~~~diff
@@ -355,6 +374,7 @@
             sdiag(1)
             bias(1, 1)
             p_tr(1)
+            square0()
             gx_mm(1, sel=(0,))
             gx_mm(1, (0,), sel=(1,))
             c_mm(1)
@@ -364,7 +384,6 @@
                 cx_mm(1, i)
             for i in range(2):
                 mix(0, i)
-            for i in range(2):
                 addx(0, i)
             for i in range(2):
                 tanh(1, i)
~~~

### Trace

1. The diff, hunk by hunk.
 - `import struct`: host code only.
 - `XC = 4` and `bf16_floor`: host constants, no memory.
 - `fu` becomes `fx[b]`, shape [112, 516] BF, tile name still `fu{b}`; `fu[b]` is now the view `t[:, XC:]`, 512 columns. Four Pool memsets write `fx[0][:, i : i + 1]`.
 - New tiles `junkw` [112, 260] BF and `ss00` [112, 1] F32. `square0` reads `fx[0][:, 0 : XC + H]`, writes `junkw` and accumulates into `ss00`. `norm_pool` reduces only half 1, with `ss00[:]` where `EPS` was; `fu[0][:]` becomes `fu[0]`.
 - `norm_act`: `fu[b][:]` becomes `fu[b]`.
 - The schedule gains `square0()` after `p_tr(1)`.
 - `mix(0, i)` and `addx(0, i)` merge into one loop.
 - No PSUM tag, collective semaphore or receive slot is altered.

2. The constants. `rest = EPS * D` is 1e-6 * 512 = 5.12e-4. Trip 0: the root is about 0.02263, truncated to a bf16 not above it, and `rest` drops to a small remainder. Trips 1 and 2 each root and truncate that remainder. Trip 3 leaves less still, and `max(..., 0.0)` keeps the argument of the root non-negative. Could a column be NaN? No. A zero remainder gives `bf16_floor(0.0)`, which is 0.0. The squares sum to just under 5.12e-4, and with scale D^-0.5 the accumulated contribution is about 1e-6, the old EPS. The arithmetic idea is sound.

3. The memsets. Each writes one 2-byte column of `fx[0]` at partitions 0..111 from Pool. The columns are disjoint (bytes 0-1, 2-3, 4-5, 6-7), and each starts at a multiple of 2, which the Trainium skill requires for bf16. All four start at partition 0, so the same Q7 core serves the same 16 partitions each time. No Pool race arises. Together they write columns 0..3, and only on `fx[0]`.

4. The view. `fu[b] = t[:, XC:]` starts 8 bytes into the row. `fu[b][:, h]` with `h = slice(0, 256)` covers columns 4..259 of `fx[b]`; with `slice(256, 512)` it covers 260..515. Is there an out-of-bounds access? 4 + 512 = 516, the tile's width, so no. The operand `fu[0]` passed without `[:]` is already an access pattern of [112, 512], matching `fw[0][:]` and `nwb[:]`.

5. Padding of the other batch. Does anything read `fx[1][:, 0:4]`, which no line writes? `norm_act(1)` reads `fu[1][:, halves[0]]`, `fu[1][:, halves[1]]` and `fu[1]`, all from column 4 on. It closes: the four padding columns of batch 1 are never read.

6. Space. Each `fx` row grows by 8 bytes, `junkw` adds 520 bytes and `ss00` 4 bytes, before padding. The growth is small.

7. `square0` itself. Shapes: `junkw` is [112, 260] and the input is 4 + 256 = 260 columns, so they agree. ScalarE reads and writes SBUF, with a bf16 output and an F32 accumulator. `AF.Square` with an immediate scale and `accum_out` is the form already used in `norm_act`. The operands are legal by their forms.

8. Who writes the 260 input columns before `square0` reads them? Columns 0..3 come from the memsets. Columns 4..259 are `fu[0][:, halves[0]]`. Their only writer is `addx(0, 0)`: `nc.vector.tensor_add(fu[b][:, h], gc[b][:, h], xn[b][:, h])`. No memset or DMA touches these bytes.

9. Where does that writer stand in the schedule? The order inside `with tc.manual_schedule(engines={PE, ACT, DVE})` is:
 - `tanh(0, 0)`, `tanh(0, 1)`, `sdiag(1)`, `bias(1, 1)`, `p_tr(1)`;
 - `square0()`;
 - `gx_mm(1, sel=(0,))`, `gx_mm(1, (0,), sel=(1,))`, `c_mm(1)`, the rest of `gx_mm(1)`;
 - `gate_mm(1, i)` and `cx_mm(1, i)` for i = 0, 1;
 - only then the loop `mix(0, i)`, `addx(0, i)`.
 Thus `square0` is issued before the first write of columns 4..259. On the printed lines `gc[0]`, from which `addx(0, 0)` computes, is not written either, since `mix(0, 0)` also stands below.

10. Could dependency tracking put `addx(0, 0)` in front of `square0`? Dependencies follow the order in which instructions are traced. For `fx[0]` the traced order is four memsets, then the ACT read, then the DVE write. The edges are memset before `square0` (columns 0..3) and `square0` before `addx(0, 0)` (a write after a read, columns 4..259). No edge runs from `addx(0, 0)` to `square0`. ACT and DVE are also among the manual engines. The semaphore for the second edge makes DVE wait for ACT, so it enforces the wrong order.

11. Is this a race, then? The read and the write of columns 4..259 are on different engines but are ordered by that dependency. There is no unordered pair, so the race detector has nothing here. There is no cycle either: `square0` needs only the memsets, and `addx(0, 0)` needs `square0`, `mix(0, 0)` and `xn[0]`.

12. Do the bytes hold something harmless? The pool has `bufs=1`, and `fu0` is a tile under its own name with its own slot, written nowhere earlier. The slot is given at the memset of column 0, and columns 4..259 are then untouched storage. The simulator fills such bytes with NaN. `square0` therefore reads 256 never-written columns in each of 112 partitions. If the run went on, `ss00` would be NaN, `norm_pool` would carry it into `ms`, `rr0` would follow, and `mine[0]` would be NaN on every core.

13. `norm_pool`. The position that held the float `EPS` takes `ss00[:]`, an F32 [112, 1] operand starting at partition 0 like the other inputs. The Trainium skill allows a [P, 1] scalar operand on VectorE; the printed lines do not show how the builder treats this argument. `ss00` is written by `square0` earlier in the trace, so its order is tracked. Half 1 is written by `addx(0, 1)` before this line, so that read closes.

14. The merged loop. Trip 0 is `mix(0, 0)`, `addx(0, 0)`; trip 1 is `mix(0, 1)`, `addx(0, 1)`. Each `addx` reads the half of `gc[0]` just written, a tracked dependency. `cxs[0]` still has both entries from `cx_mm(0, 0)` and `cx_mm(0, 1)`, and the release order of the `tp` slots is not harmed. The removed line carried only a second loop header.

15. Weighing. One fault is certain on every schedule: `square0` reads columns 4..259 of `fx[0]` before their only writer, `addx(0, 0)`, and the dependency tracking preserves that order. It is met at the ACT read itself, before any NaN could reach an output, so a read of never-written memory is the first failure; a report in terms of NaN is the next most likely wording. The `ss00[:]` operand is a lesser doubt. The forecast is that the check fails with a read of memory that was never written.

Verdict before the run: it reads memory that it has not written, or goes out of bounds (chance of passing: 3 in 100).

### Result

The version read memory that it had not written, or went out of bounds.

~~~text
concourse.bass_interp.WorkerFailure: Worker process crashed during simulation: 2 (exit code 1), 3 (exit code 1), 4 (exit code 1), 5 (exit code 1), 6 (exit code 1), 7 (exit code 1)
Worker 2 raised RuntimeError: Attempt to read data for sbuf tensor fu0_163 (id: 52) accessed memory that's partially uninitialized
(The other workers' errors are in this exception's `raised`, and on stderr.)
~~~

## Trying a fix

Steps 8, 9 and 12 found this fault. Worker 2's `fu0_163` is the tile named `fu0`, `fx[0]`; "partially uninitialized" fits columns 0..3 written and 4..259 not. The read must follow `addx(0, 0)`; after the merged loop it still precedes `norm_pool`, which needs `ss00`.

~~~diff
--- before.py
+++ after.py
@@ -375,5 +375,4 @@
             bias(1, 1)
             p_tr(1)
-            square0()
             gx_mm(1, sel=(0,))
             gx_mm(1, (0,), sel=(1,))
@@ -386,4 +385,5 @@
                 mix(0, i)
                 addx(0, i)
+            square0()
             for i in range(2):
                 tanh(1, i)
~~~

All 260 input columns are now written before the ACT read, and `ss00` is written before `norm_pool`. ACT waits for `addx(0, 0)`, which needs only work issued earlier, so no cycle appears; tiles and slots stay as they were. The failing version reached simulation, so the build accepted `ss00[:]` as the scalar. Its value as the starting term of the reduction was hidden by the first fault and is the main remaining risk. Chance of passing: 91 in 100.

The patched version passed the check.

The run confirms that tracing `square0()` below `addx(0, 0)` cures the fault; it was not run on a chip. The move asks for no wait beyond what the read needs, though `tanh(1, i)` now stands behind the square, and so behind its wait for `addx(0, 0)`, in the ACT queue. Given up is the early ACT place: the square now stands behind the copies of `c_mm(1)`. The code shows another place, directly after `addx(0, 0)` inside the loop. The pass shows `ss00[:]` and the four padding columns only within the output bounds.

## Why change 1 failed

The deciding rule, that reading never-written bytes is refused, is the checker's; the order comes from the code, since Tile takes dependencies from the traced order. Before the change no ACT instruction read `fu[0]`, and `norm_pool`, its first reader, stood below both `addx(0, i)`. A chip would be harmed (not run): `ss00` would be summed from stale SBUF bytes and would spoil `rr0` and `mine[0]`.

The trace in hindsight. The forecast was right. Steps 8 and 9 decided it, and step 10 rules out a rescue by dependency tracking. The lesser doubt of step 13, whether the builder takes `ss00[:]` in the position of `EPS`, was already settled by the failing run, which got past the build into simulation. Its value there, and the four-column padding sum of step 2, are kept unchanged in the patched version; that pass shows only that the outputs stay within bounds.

________________________

Search the data above for "writes" and copy every line where it turns up.

The answer |
 - New tiles `junkw` [112, 260] BF and `ss00` [112, 1] F32. `square0` reads `fx[0][:, 0 : XC + H]`, writes `junkw` and accumulates into `ss00`. `norm_pool` reduces only half 1, with `ss00[:]` where `EPS` was; `fu[0][:]` becomes `fu[0]`.
3. The memsets. Each writes one 2-byte column of `fx[0]` at partitions 0..111 from Pool. The columns are disjoint (bytes 0-1, 2-3, 4-5, 6-7), and each starts at a multiple of 2, which the Trainium skill requires for bf16. All four start at partition 0, so the same Q7 core serves the same 16 partitions each time. No Pool race arises. Together they write columns 0..3, and only on `fx[0]`.
5. Padding of the other batch. Does anything read `fx[1][:, 0:4]`, which no line writes? `norm_act(1)` reads `fu[1][:, halves[0]]`, `fu[1][:, halves[1]]` and `fu[1]`, all from column 4 on. It closes: the four padding columns of batch 1 are never read.
7. `square0` itself. Shapes: `junkw` is [112, 260] and the input is 4 + 256 = 260 columns, so they agree. ScalarE reads and writes SBUF, with a bf16 output and an F32 accumulator. `AF.Square` with an immediate scale and `accum_out` is the form already used in `norm_act`. The operands are legal by their forms.
8. Who writes the 260 input columns before `square0` reads them? Columns 0..3 come from the memsets. Columns 4..259 are `fu[0][:, halves[0]]`. Their only writer is `addx(0, 0)`: `nc.vector.tensor_add(fu[b][:, h], gc[b][:, h], xn[b][:, h])`. No memset or DMA touches these bytes.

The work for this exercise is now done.